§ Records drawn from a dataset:
▼▼▼

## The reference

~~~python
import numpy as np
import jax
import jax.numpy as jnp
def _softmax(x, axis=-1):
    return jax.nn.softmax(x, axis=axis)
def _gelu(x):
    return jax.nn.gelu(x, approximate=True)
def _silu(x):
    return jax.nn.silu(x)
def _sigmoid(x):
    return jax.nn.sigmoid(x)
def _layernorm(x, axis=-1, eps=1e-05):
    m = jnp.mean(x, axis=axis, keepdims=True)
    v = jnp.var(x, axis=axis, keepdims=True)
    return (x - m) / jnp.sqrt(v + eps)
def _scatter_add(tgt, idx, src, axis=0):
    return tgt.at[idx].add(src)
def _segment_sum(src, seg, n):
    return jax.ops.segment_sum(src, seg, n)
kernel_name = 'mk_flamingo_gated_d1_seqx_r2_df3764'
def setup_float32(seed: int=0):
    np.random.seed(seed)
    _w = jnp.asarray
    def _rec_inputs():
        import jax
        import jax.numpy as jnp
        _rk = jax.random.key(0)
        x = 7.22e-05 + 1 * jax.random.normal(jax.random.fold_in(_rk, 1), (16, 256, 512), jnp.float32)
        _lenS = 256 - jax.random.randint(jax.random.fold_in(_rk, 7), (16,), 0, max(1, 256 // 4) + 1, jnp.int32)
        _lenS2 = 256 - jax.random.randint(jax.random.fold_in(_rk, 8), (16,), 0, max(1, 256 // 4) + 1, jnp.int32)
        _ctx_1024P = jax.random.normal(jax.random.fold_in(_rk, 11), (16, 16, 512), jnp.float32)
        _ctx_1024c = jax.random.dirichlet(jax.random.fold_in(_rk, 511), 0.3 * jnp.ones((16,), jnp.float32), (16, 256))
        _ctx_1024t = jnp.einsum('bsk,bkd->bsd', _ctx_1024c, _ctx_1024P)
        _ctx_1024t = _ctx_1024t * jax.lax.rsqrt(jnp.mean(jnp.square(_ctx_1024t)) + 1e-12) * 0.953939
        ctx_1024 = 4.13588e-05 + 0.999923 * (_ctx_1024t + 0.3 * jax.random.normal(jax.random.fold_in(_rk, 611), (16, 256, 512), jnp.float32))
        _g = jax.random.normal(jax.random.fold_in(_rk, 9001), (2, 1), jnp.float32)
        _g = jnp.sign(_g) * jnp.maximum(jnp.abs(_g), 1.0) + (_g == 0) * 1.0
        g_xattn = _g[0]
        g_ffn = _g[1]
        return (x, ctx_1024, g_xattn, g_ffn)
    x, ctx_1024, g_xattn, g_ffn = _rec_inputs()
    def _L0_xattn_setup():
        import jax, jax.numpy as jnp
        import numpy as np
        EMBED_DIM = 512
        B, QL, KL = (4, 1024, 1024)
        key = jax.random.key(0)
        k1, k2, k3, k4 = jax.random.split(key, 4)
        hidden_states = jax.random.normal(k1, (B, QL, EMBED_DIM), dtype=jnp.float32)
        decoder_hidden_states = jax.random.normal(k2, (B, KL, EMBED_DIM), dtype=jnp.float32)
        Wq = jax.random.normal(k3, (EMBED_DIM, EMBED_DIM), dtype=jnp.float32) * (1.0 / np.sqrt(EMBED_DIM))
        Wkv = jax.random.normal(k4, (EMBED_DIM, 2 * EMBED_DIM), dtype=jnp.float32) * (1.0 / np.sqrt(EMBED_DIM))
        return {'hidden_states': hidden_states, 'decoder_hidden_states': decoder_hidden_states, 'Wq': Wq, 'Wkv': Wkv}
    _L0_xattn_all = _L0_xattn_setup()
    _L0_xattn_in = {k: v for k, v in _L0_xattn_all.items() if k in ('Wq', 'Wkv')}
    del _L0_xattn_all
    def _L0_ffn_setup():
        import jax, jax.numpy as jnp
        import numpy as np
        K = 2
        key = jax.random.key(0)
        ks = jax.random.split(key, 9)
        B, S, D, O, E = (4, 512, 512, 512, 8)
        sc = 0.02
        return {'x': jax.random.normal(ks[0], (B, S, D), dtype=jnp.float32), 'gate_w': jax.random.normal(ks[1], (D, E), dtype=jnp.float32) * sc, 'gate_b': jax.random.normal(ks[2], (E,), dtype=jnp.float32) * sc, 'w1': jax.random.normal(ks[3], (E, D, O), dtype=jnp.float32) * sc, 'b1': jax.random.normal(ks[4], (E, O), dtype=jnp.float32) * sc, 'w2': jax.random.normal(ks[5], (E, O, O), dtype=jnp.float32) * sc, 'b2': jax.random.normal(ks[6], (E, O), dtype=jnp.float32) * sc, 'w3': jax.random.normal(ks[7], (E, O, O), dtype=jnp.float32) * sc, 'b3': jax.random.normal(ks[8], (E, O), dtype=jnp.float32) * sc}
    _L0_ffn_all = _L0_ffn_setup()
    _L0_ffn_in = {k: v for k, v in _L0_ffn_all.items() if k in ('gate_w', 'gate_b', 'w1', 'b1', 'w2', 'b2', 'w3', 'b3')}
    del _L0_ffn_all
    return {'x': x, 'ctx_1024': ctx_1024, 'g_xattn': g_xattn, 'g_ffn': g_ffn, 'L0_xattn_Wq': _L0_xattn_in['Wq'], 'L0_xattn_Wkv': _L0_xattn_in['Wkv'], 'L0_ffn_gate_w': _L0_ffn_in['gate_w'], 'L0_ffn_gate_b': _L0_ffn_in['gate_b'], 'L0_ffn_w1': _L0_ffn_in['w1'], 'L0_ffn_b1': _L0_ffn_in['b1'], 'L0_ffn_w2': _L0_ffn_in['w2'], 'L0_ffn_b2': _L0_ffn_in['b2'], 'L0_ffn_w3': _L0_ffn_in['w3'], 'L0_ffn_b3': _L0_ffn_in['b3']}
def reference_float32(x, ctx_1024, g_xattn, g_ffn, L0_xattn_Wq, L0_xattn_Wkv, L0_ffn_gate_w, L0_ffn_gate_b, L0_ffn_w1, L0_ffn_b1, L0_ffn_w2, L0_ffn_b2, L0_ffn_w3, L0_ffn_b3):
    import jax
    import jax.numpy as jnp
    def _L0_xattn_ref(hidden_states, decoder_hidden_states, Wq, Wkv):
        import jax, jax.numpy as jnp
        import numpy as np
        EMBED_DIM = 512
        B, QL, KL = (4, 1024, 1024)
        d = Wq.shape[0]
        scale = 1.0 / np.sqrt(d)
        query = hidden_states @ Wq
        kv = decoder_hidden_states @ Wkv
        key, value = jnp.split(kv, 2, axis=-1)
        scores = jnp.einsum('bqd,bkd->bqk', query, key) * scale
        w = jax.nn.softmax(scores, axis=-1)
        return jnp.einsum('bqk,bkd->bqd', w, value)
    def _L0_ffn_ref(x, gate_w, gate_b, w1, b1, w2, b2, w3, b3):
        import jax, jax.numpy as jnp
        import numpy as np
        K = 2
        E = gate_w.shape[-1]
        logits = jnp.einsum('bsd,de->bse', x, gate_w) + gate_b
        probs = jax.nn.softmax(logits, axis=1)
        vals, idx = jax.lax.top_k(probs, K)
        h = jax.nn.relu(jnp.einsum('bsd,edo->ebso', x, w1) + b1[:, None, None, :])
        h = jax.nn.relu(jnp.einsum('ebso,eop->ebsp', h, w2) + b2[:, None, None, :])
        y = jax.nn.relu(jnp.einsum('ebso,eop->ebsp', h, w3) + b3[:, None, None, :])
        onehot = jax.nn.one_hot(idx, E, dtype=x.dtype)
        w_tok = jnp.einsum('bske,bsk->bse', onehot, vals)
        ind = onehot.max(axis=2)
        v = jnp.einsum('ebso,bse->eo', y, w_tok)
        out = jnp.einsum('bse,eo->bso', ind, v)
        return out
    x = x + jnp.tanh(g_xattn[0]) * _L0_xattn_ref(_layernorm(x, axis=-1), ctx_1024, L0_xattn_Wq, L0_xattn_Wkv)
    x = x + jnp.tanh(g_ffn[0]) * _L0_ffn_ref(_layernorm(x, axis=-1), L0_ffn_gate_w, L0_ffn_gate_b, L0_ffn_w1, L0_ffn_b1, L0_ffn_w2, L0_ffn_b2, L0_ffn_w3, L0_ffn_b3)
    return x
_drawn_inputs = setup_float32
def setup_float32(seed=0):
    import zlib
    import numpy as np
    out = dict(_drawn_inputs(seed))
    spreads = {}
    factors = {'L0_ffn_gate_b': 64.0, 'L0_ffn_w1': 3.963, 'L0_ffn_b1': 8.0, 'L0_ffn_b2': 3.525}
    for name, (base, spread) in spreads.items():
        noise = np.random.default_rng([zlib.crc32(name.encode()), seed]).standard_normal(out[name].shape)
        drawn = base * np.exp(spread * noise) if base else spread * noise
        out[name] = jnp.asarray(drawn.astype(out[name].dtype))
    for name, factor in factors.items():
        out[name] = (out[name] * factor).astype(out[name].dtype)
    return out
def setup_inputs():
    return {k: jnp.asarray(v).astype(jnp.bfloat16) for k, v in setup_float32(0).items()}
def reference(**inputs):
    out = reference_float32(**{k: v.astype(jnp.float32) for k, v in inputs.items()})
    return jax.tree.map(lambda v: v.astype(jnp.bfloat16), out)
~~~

▲▲▲
▼▼▼

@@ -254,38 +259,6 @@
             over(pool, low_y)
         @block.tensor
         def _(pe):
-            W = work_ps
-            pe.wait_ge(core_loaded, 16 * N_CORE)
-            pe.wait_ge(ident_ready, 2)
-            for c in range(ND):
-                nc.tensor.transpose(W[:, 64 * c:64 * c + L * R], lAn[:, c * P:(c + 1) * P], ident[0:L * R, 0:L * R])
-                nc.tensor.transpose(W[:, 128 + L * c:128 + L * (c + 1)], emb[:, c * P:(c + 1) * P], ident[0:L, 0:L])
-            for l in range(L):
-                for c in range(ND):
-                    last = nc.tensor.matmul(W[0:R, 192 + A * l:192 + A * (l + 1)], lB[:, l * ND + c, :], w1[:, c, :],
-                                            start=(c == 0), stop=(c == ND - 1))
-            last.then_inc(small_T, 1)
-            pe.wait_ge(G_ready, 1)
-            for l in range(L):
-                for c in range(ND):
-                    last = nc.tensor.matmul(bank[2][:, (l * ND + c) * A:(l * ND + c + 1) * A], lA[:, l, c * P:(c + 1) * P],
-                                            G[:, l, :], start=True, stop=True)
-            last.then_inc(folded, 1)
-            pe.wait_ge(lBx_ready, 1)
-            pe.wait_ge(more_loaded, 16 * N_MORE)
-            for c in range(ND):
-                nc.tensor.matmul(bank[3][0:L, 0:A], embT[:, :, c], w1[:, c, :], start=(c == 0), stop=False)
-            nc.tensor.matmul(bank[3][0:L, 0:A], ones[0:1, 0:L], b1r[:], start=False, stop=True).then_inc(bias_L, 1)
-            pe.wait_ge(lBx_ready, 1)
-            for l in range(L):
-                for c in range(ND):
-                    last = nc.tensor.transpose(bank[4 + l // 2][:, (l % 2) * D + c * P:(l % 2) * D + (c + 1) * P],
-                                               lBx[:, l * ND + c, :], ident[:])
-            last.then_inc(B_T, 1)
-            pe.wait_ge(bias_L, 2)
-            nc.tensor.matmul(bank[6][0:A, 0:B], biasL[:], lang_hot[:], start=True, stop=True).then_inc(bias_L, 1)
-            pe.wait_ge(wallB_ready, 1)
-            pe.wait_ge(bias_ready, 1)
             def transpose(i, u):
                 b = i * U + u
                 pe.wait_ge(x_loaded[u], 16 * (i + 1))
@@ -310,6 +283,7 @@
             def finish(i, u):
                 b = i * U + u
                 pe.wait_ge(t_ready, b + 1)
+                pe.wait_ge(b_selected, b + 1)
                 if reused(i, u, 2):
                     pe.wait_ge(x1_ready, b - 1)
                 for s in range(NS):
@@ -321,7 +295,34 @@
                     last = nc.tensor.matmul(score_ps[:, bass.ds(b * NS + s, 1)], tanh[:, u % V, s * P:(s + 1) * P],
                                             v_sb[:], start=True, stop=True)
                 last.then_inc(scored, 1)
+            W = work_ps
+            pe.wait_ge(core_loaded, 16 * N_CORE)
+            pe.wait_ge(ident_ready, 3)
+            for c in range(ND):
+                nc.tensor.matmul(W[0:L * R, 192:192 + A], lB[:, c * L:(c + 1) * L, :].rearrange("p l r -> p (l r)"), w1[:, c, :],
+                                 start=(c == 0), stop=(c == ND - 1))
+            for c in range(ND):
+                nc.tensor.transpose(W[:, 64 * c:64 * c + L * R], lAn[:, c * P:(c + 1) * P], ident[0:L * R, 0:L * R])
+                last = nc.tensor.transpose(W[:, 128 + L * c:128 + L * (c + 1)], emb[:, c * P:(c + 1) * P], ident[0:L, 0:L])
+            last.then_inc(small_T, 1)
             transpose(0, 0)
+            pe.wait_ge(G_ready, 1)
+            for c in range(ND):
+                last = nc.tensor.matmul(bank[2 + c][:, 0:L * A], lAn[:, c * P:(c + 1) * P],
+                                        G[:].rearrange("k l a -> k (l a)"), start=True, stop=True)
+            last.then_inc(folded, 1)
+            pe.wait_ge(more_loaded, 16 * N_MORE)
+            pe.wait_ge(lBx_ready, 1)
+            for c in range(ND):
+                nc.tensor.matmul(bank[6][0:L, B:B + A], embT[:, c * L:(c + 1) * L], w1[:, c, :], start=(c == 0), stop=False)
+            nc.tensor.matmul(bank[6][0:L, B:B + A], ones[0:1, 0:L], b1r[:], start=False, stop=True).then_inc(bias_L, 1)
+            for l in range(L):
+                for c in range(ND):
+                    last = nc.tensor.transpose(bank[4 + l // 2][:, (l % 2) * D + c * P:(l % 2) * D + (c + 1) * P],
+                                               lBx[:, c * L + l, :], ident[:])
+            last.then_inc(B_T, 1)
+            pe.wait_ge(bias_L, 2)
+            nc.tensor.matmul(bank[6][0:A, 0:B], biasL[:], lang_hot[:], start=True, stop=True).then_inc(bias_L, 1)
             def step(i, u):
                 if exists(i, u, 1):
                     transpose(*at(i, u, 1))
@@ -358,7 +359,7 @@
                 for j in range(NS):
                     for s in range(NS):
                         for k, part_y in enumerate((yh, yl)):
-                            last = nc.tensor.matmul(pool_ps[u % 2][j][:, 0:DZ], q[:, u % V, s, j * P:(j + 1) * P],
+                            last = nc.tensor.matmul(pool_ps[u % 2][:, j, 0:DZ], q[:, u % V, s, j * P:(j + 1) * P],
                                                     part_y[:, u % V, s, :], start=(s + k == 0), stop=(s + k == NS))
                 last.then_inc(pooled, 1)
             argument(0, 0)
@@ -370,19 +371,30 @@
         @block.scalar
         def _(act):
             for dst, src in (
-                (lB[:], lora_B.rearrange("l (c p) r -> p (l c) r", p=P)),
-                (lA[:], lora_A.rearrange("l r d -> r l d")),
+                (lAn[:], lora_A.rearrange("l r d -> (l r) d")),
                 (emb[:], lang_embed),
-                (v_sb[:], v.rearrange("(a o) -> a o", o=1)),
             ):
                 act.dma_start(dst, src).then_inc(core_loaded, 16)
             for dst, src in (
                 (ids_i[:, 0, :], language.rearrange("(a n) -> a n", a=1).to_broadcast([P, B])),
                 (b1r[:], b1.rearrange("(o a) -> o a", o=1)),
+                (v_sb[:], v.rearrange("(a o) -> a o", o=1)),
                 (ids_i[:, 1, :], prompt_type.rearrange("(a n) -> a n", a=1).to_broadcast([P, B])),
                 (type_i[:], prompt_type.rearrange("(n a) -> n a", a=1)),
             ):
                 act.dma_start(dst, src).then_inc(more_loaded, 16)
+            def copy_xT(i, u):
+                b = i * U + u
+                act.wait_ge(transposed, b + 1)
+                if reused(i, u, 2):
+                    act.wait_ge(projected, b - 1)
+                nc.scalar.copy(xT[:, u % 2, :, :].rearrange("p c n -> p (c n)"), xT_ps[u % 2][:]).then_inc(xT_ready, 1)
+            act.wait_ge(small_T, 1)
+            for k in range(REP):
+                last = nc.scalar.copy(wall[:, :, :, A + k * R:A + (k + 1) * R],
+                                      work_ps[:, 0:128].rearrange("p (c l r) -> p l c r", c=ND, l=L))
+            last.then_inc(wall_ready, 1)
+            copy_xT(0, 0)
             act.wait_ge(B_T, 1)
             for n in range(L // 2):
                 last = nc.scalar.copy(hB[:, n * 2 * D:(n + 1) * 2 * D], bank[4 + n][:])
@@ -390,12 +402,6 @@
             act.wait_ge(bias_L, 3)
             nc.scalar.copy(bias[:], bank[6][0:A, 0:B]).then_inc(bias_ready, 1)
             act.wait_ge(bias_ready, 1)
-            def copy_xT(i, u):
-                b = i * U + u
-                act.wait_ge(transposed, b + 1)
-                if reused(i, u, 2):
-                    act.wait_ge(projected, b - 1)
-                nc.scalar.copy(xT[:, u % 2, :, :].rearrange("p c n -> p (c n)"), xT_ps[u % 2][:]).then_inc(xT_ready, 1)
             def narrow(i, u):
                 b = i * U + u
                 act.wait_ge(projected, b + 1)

▲▲▲

Please give again the lines above between the line holding "return tgt.at[idx].add(src)" and the line holding "8), (16,), 0, max(1, 256", inclusive, exactly as they are and with nothing added.

§ Task answer:
    return tgt.at[idx].add(src)
def _segment_sum(src, seg, n):
    return jax.ops.segment_sum(src, seg, n)
kernel_name = 'mk_flamingo_gated_d1_seqx_r2_df3764'
def setup_float32(seed: int=0):
    np.random.seed(seed)
    _w = jnp.asarray
    def _rec_inputs():
        import jax
        import jax.numpy as jnp
        _rk = jax.random.key(0)
        x = 7.22e-05 + 1 * jax.random.normal(jax.random.fold_in(_rk, 1), (16, 256, 512), jnp.float32)
        _lenS = 256 - jax.random.randint(jax.random.fold_in(_rk, 7), (16,), 0, max(1, 256 // 4) + 1, jnp.int32)
        _lenS2 = 256 - jax.random.randint(jax.random.fold_in(_rk, 8), (16,), 0, max(1, 256 // 4) + 1, jnp.int32)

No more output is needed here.